Directions for this task: In the entries below, the lines from the one with "The version read" through the one with "RuntimeError: Attempt to" are to be copied exactly; both ends count.

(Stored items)
***

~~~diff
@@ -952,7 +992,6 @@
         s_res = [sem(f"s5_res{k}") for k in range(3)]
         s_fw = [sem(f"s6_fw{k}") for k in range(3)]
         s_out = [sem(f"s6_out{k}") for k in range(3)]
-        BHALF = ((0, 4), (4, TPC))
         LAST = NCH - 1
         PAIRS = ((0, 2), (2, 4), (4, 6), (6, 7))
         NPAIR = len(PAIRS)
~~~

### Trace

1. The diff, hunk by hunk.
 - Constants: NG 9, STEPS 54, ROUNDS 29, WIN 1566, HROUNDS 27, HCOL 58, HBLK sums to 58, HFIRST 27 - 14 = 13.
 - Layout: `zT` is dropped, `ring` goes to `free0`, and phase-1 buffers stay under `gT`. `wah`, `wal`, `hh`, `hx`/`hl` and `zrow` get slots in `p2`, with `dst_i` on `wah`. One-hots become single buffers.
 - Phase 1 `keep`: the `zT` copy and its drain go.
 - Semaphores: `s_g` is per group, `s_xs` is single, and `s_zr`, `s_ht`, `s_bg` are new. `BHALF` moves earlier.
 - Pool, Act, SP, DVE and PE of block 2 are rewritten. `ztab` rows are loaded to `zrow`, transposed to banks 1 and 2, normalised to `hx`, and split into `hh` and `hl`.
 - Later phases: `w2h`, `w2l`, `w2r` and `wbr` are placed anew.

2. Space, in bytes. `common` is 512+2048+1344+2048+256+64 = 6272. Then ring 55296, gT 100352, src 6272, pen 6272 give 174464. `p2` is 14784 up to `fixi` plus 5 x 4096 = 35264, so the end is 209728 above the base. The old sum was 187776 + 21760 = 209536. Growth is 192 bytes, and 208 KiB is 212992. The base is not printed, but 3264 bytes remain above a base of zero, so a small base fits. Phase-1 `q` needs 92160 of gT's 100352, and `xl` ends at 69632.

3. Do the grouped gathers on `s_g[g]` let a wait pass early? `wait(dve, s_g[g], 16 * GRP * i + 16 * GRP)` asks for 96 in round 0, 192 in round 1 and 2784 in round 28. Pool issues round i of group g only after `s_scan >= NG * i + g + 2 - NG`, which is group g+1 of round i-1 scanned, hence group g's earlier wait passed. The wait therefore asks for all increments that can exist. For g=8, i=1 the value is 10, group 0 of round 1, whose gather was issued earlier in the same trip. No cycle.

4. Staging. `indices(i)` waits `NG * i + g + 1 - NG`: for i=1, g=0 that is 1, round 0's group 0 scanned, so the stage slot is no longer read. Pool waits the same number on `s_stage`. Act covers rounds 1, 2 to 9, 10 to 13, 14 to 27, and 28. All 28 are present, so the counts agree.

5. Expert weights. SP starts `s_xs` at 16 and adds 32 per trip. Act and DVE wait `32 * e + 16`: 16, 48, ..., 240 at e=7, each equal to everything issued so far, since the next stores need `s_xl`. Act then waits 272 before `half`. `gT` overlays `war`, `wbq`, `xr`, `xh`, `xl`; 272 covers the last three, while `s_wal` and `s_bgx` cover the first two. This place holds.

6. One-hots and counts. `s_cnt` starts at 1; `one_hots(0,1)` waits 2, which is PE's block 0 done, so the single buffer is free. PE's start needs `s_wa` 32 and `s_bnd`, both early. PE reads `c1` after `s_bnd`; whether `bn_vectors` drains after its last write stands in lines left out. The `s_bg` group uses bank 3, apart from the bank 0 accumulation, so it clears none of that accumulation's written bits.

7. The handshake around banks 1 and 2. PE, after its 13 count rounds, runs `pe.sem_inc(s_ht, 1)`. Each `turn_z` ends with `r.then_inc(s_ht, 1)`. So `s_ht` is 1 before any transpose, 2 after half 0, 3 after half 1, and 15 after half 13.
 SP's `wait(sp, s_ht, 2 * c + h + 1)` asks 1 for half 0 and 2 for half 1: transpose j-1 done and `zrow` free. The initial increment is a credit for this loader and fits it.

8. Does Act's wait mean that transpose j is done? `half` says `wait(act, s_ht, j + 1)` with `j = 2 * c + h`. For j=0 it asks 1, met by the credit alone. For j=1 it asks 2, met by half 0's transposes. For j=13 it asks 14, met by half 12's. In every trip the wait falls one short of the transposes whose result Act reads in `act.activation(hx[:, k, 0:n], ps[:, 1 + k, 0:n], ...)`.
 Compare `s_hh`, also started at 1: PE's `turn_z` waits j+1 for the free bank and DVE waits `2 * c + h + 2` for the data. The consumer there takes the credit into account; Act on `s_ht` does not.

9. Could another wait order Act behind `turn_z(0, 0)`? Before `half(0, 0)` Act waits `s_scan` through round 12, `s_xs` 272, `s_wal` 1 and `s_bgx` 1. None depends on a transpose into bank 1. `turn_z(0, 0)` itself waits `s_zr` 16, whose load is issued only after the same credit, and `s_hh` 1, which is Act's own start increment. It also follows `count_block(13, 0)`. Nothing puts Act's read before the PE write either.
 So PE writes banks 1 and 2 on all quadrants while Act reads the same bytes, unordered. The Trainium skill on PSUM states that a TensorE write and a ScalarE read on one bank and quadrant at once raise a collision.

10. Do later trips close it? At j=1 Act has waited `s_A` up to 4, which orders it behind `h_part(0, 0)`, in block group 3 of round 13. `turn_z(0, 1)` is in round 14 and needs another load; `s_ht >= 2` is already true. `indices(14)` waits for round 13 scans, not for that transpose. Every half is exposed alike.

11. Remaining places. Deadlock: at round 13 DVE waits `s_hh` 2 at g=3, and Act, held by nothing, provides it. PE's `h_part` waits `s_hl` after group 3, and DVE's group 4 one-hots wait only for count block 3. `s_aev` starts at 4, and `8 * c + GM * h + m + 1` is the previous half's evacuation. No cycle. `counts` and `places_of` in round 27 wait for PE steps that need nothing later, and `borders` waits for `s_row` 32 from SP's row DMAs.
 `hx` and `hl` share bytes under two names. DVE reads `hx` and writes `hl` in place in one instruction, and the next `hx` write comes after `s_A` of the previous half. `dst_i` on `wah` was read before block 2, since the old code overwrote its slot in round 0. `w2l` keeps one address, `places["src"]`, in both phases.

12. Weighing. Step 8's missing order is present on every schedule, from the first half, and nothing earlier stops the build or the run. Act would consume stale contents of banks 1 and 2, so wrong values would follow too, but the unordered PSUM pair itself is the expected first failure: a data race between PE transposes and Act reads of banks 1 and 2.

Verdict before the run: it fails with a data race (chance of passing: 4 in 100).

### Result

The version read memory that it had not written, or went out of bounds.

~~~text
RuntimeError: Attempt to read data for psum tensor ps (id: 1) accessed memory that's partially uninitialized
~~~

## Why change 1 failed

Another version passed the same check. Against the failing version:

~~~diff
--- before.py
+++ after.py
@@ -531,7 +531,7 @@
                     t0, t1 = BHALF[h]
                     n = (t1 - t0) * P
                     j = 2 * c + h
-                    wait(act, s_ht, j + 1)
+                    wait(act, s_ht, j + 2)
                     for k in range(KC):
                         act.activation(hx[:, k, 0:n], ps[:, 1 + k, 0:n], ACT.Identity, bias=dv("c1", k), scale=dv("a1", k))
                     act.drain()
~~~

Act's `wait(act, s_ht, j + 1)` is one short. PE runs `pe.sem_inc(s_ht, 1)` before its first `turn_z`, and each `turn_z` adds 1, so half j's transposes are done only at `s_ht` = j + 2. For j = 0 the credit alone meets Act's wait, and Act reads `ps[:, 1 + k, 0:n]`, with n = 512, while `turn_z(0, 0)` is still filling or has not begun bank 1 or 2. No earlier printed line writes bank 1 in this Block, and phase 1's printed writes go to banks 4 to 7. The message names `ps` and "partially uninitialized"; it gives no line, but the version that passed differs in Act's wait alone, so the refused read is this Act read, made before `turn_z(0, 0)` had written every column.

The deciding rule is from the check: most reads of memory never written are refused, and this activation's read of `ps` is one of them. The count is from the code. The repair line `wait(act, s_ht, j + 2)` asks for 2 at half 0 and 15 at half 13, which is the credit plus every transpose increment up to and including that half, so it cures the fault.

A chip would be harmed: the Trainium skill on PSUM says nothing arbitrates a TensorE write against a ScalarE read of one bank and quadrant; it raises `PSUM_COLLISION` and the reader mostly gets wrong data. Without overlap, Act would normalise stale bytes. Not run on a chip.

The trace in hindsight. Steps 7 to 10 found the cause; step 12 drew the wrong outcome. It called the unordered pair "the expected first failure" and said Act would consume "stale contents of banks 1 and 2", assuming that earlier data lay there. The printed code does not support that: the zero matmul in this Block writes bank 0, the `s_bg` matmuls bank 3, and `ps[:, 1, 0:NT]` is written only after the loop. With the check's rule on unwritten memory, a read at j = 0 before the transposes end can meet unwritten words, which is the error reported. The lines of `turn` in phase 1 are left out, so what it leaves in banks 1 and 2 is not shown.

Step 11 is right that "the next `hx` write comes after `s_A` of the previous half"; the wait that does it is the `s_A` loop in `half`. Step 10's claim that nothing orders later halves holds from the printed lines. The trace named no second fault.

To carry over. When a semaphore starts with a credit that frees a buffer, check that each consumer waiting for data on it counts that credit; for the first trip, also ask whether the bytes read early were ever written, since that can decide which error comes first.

***

Completed exercise:
The version read memory that it had not written, or went out of bounds.

~~~text
RuntimeError: Attempt to read data for psum tensor ps (id: 1) accessed memory that's partially uninitialized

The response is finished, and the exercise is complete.